On the other hand, apache spark data processing is centered around Dataframe construct. Spark translates all incoming data formats into a Dataframe object. View this as a typical table (rows x named columns). You can then perform transformations, validations and joins to merge additional data. You can split the data into partitions and have these processed in parallel across the Spark executor nodes. All of these can be done using a high-level API on the Dataframe object.
Each transformation on a dataframe does not modify the existing dataframe but creates a new dataframe incorporating the changes — this approach enables the Spark engine to retry failed operations transparently, since it maintains a directed acyclic graph (DAG) of the changes and can rerun any failed operation as required.
If you’re a SQL expert, you alias the dataframe as a View and apply all the above via SQL. Finally, you write this dataframe to your Sink and complete your ETL processing!
Spark compiles your actions on the dataframe into an optimized physical execution plan, and via the step called “Whole stage codegen” generates java bytecode, that is executed across the executor nodes in the cluster. It only builds the plan when you perform a collecting step, e.g., save the dataframe to a file in parquet format or save into a table via JDBC. This allows Spark to analyze the data processing steps stored as a DAG and come up with the optimal execution plan.
As part of this physical execution plan, Spark attempts to push down filters (typically) into the data Source read operation. For example, using specific partitions against a parquet data source or using the ‘where’ clause in a ‘Select’ fired against a JDBC data source.
As you can see, the pros are indeed many. Now, let’s look at the cons:
1) Spark only supports inserts
It now supports Hive updates/deletes via Hive transactions but not for other JDBC data sources. But you’ll anyway code the individual upserts in your java/python programs via the batching mechanism available — jdbc batch updates is an example. This part doesn’t change.
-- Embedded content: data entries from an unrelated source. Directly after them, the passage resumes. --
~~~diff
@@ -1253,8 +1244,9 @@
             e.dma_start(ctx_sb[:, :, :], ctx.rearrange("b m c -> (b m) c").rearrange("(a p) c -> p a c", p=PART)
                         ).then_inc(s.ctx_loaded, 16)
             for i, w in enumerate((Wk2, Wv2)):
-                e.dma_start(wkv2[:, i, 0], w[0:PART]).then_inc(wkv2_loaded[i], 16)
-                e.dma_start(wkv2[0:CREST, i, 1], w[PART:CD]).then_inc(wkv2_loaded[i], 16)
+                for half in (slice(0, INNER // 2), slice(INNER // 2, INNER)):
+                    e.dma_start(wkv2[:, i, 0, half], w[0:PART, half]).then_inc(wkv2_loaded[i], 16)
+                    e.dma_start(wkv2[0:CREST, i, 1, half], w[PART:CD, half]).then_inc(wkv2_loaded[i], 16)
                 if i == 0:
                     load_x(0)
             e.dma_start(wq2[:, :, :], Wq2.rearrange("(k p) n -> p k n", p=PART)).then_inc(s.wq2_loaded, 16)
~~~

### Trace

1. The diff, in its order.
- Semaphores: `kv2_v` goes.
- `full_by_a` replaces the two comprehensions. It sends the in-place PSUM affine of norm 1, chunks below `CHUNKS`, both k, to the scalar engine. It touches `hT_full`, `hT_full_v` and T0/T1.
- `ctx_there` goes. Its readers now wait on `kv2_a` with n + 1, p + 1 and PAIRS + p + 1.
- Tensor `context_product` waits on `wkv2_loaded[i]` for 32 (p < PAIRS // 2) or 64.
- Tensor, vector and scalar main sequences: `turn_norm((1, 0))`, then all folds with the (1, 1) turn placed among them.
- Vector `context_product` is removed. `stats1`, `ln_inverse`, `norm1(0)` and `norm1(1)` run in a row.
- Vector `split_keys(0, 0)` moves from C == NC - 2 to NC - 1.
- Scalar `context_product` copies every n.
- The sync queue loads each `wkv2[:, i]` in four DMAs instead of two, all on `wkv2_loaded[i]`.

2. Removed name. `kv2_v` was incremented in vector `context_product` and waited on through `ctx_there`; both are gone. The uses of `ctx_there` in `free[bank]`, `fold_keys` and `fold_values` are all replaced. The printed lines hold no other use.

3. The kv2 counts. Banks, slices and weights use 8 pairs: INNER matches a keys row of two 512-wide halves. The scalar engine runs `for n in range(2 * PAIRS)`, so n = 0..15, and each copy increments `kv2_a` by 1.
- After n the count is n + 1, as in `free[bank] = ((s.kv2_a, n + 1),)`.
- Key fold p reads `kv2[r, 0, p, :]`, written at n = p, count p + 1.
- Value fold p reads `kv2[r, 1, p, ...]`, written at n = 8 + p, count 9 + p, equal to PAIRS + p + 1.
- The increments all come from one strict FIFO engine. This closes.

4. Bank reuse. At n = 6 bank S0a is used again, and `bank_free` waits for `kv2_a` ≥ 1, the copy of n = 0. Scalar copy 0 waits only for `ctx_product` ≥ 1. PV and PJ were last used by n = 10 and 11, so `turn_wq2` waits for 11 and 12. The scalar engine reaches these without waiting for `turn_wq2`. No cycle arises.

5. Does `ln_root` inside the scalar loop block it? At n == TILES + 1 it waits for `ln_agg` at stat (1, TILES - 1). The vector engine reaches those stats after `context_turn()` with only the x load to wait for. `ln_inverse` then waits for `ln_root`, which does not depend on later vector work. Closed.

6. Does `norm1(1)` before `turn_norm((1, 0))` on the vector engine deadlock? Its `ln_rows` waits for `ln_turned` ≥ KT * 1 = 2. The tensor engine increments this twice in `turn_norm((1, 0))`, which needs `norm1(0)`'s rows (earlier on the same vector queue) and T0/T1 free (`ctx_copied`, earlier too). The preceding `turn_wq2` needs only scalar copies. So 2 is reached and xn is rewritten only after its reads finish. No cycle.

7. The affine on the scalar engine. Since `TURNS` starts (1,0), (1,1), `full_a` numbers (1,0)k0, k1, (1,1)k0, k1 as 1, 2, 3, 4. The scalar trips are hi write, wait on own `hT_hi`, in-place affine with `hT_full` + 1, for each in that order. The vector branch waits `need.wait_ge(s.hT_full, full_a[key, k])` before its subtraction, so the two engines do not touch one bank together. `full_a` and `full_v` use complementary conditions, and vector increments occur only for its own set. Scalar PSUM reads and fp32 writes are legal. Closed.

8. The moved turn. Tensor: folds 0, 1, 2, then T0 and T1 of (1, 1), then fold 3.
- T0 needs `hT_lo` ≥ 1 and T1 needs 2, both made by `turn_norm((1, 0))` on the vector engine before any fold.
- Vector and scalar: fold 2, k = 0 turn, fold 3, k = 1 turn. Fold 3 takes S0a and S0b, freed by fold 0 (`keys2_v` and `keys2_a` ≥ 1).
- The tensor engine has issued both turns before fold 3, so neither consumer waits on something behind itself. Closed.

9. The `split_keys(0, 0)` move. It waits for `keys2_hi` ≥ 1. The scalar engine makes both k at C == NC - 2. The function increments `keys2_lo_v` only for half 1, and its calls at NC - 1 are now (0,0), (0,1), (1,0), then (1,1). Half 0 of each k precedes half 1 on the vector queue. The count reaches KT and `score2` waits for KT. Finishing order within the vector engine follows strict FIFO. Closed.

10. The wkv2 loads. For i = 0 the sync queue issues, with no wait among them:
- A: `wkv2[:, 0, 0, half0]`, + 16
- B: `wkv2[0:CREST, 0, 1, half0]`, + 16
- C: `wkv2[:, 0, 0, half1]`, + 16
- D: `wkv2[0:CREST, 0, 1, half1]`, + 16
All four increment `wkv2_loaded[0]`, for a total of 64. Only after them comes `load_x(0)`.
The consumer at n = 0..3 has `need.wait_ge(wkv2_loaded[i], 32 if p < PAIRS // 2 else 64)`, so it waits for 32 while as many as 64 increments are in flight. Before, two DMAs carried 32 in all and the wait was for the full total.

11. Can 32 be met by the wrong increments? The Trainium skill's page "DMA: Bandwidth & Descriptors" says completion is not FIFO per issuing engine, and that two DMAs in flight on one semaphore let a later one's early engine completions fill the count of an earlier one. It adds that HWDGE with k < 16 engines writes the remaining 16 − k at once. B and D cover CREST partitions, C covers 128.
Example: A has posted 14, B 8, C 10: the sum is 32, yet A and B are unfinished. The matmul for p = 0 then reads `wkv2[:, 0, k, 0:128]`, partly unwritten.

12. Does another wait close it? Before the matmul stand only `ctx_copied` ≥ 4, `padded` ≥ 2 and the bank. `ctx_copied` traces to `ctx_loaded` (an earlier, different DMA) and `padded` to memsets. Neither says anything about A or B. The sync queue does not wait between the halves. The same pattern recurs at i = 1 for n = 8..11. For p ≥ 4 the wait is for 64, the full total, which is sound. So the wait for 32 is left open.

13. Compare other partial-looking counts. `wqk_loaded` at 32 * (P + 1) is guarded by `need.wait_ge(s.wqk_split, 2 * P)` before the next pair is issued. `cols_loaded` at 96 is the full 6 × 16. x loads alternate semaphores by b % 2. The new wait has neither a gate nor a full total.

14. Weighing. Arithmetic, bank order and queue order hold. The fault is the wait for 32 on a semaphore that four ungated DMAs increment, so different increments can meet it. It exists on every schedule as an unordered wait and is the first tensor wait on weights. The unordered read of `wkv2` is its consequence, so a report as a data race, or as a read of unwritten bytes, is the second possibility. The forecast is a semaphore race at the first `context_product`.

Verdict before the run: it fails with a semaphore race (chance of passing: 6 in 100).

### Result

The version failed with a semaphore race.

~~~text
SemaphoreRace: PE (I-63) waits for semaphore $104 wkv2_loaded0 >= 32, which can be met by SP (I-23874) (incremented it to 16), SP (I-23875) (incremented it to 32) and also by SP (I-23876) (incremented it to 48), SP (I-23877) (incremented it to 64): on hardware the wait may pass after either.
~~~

What changes is that you can now handle the Extract and Transform in Spark and utilize all its robust API/SQL functionality to vastly simplify these steps using the single data model called the dataframe.
2) Watch out for the shuffles!
The biggest performance impact in Spark programs is when Spark needs to send data to other nodes to complete aggregation steps, e.g., group by or sort, or to re-partition the data to effectively utilize the cluster.
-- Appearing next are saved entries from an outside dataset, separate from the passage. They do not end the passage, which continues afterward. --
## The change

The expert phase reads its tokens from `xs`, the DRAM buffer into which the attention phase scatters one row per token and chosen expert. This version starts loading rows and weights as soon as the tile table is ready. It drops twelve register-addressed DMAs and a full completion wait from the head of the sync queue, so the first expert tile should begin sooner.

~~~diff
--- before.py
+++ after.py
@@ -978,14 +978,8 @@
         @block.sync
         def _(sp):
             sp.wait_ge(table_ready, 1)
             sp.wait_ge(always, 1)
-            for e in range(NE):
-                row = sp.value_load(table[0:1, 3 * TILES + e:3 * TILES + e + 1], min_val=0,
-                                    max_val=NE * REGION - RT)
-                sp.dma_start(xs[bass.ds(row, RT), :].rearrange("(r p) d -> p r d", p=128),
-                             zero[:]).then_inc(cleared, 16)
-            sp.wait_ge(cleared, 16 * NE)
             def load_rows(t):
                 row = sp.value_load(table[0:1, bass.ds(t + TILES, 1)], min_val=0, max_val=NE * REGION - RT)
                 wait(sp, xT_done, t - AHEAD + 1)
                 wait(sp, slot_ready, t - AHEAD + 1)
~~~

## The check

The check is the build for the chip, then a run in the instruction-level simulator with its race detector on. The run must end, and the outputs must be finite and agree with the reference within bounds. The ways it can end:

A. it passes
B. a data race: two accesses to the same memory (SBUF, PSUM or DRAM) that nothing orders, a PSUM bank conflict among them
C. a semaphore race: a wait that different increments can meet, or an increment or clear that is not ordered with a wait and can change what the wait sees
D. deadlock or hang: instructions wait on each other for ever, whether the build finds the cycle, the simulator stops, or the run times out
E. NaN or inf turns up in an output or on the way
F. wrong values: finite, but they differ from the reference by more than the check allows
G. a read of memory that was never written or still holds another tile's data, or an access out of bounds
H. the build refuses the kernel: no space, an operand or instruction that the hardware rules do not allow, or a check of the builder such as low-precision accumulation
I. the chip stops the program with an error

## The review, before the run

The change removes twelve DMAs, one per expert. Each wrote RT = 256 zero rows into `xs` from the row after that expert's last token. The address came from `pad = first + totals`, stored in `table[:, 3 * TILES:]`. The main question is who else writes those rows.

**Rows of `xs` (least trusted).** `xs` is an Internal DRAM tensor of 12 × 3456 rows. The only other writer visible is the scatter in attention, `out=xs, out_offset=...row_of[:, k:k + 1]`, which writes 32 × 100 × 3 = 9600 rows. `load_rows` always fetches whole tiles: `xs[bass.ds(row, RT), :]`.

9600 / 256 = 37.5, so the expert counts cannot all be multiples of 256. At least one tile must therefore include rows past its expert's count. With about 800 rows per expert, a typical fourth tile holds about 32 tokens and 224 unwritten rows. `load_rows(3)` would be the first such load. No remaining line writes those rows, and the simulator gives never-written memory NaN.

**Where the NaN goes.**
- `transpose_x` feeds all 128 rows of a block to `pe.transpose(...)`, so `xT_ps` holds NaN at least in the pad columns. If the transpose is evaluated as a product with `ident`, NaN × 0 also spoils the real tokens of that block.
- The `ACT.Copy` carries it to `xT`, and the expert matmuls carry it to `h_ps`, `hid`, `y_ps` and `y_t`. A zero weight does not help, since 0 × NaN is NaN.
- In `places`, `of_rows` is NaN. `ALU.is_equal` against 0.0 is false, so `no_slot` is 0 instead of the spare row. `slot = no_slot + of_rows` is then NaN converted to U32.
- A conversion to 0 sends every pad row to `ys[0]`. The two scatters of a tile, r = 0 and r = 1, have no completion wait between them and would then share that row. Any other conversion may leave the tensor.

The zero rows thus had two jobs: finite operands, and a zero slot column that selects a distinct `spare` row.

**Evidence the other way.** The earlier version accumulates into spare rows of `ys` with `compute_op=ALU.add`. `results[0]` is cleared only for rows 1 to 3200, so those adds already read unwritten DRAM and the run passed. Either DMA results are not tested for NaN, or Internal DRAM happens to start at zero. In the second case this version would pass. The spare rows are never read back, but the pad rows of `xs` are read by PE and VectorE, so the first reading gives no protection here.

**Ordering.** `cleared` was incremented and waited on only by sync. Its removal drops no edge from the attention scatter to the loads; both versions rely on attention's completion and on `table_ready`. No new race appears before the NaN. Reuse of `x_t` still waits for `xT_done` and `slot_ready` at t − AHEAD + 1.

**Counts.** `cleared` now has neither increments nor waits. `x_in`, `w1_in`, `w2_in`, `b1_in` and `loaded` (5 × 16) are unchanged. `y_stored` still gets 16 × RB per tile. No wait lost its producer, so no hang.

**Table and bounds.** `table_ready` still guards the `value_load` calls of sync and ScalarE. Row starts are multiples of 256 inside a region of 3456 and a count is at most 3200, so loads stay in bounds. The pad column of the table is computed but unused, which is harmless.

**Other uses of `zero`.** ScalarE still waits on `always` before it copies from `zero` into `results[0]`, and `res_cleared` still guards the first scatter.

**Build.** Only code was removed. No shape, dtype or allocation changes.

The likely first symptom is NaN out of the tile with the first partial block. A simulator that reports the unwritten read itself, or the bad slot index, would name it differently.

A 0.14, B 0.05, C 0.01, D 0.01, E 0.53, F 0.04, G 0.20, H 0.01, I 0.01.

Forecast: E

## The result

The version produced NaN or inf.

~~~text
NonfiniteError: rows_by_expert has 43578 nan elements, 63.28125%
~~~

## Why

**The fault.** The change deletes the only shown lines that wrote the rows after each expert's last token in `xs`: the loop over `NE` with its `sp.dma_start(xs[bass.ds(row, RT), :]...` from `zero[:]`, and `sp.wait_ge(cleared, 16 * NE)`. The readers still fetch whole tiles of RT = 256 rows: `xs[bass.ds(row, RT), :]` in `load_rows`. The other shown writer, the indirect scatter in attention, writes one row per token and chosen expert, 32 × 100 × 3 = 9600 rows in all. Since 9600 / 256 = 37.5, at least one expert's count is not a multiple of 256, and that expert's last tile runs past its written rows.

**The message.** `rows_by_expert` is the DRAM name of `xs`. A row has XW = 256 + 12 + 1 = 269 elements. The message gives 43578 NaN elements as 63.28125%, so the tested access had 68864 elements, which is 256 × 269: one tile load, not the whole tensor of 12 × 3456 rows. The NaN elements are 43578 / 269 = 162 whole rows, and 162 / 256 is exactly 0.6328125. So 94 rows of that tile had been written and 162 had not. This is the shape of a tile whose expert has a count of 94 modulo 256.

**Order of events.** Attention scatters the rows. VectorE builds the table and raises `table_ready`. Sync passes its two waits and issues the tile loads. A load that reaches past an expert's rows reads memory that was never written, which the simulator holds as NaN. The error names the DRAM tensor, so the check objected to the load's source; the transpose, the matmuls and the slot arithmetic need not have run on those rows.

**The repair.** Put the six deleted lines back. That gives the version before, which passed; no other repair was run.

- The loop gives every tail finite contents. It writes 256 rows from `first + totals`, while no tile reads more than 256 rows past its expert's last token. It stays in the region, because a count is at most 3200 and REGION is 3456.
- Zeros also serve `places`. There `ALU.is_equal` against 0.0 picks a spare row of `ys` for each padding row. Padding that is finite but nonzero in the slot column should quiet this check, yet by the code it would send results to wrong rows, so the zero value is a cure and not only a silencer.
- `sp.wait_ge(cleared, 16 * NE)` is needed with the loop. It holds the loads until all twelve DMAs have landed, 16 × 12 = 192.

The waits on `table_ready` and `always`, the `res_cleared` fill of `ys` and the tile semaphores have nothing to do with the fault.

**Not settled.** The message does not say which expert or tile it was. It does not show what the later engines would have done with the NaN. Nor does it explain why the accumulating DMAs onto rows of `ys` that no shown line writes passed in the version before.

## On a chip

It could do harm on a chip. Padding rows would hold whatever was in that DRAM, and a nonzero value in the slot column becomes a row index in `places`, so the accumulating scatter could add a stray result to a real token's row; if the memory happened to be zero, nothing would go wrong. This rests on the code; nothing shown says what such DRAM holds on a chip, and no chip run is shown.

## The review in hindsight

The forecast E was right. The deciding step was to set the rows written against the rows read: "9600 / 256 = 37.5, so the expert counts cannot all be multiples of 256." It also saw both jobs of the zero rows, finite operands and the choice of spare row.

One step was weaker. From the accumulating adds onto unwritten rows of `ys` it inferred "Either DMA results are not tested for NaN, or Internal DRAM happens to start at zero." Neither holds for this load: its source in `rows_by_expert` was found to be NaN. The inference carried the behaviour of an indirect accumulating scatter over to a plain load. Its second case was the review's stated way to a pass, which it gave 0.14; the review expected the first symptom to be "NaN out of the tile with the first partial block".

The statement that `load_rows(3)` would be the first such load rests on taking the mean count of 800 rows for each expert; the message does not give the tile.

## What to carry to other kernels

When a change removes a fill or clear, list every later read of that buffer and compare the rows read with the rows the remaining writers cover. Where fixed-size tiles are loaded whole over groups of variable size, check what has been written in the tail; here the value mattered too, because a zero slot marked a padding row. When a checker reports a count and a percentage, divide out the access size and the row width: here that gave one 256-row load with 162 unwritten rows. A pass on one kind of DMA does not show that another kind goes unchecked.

The main benefit of spark is the ability to split the entire dataset into partitions and process them in parallel across the cluster. If the partitions keys are explicitly set “correctly” then you can either eliminate shuffles completely or reduce them to a vast extent. If you don’t, then Spark needs to ensure that all the data for the aggregation keys reside on the same partition in a node. Shuffling could also happen when data has to spread uniformly across the cluster.
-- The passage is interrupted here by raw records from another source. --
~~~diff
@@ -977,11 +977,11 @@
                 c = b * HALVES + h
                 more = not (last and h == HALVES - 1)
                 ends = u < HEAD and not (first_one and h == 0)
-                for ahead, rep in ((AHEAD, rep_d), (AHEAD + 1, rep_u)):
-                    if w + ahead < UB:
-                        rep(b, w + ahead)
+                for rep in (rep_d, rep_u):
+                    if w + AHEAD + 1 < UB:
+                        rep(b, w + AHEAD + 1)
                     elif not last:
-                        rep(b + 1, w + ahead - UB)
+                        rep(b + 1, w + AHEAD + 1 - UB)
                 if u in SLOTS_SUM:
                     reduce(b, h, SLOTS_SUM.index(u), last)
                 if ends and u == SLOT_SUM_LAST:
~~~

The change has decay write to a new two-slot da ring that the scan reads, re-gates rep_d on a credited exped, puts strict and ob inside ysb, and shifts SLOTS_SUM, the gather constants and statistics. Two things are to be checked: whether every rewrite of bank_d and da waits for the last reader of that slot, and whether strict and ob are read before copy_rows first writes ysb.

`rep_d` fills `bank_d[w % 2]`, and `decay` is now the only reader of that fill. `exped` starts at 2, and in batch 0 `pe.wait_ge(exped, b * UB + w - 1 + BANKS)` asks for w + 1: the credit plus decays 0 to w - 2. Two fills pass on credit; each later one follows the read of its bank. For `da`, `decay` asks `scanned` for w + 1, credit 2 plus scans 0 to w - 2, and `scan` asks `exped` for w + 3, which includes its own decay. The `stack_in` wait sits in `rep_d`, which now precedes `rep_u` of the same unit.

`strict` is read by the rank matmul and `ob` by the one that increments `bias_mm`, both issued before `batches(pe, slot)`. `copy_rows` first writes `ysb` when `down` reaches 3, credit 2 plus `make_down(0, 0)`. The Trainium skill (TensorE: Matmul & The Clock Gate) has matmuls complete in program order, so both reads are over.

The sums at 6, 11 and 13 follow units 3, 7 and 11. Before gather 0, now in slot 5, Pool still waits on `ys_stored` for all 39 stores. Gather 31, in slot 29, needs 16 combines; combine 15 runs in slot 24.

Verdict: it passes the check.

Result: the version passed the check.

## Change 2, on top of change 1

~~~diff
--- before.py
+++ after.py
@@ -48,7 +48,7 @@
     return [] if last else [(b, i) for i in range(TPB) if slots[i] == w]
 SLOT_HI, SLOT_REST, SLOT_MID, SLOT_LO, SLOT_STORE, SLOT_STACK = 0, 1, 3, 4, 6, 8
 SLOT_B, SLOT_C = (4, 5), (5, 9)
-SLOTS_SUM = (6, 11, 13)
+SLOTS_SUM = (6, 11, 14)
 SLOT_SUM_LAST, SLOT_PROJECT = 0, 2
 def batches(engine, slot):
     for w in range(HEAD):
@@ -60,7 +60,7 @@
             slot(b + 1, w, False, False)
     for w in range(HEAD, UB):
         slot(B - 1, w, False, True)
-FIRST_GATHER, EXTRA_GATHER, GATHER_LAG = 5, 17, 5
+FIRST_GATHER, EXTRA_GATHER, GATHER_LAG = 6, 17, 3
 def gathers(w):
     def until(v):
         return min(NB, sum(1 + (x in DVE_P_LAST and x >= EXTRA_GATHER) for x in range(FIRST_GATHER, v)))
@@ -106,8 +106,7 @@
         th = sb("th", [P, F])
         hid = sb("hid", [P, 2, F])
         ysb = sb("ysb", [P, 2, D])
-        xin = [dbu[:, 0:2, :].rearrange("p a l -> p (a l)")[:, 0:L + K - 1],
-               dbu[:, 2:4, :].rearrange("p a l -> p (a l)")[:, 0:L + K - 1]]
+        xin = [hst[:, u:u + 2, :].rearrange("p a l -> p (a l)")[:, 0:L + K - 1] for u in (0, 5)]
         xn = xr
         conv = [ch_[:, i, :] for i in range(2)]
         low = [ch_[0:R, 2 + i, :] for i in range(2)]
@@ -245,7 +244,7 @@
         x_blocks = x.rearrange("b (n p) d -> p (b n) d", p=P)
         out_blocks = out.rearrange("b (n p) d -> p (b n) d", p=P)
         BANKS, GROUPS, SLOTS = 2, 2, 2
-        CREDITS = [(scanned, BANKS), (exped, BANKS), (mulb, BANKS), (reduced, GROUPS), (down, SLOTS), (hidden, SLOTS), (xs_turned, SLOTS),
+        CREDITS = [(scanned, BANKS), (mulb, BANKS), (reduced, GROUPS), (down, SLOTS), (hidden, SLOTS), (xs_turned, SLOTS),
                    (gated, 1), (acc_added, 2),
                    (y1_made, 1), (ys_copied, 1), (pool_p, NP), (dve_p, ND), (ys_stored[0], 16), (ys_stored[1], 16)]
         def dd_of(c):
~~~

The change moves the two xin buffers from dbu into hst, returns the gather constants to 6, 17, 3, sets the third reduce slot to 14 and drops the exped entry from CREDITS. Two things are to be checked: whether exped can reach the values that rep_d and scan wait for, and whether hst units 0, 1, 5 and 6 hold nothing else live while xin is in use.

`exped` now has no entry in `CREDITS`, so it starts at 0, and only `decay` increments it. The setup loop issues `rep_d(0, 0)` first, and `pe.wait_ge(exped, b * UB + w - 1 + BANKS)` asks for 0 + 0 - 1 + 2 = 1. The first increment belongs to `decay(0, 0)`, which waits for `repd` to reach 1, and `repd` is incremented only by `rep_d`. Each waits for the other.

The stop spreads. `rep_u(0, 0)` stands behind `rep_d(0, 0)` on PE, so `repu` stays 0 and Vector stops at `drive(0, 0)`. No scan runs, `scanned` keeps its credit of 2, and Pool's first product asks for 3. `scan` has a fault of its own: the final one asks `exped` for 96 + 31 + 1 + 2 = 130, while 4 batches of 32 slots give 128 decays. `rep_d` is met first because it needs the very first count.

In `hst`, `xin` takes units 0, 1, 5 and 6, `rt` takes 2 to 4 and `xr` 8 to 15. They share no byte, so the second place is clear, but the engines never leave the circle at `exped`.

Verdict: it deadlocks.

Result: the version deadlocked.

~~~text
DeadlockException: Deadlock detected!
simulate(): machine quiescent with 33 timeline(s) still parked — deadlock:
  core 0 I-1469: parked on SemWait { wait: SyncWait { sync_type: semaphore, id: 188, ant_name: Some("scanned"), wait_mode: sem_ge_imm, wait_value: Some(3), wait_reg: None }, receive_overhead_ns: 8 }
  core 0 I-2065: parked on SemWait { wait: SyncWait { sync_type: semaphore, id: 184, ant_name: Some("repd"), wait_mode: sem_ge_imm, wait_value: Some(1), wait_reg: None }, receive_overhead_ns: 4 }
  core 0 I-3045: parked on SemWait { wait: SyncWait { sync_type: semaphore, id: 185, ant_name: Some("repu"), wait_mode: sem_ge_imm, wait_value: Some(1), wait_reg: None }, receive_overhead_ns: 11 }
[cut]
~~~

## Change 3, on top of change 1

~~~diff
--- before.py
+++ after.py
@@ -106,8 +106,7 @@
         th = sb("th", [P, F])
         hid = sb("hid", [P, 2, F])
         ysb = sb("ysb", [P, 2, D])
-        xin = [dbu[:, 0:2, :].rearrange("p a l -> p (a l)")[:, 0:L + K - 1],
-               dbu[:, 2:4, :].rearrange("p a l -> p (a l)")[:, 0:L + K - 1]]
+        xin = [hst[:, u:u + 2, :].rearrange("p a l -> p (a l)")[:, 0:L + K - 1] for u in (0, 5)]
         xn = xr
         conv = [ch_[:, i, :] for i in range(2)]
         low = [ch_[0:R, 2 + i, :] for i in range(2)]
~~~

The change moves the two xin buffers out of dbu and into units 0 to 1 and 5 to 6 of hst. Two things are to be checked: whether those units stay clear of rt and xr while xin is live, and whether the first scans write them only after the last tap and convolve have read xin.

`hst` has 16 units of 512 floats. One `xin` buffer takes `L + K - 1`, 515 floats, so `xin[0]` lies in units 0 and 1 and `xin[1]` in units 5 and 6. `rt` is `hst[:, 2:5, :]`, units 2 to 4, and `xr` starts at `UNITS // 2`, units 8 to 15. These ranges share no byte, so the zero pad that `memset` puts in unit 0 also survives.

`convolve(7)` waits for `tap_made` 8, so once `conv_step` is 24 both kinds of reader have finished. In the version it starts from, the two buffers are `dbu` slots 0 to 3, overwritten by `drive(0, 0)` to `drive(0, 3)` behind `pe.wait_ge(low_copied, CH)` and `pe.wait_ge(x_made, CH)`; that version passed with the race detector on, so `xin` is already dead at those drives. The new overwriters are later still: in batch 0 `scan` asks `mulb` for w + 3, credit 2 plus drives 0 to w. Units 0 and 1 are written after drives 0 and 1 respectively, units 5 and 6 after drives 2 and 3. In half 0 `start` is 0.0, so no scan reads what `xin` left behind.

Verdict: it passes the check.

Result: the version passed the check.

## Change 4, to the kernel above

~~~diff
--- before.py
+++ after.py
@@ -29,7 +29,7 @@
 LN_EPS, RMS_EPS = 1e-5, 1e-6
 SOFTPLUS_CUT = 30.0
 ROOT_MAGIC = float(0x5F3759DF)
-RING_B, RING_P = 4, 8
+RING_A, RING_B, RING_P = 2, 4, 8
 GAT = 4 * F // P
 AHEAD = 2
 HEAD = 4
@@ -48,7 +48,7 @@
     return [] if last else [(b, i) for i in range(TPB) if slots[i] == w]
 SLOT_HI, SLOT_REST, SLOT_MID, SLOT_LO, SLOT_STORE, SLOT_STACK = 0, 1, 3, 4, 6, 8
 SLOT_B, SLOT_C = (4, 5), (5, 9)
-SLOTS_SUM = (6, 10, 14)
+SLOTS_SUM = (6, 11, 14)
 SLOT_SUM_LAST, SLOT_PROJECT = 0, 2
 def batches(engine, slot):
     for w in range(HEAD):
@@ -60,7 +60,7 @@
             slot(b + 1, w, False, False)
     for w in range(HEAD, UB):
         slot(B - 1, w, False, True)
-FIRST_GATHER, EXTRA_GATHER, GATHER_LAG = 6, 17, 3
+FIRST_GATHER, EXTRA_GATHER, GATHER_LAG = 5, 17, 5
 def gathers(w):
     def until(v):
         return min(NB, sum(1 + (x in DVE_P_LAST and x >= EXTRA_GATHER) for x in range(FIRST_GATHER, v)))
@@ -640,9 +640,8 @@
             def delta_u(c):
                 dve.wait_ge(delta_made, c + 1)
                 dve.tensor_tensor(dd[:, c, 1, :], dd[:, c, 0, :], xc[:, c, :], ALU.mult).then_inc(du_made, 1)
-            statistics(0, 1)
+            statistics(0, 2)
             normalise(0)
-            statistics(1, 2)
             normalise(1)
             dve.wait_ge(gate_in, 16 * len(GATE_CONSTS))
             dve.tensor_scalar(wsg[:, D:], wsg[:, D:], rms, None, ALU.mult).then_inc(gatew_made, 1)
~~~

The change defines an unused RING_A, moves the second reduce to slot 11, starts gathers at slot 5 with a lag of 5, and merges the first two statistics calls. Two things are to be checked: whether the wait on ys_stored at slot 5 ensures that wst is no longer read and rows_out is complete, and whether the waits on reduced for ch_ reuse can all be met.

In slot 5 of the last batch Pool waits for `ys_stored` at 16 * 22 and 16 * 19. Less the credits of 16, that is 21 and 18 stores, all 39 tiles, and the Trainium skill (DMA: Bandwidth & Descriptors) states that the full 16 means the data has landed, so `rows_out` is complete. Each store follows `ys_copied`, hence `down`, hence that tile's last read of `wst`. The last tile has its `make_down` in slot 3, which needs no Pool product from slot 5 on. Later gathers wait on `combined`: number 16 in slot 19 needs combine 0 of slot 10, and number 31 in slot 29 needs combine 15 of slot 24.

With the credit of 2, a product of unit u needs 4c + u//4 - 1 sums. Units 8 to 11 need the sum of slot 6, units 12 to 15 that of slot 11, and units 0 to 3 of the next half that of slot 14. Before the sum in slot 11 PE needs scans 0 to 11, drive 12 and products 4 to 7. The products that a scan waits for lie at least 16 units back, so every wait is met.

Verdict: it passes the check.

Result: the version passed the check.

But just as we would “Explain” SQL queries to figure out if indexes are missing or the query needs to be restructured, you can analyze the job execution steps in Spark and then figure out what needs to be tweaked to reduce the shuffle.
I think the pluses outweigh the minuses when it comes to Spark. Given the data processing requirements most firms have in their work pipeline, it does make sense to invest in a Spark Cluster.
To be continued…
In Part II of this article, I’ll walk you through how Spark can be setup quickly as a multi node cluster on your PC. This should enable you to run some samples and view the job execution in Spark’s history server dashboard. Stay tuned for a hands-on perspective of Spark so that you can evaluate it for your next Data processing requirement.
As a final note, typically a distributed file system is also setup for the unified file access across all nodes of the Spark cluster. The most common solution is Apache HDFS, but nowadays, you also have S3 solutions available.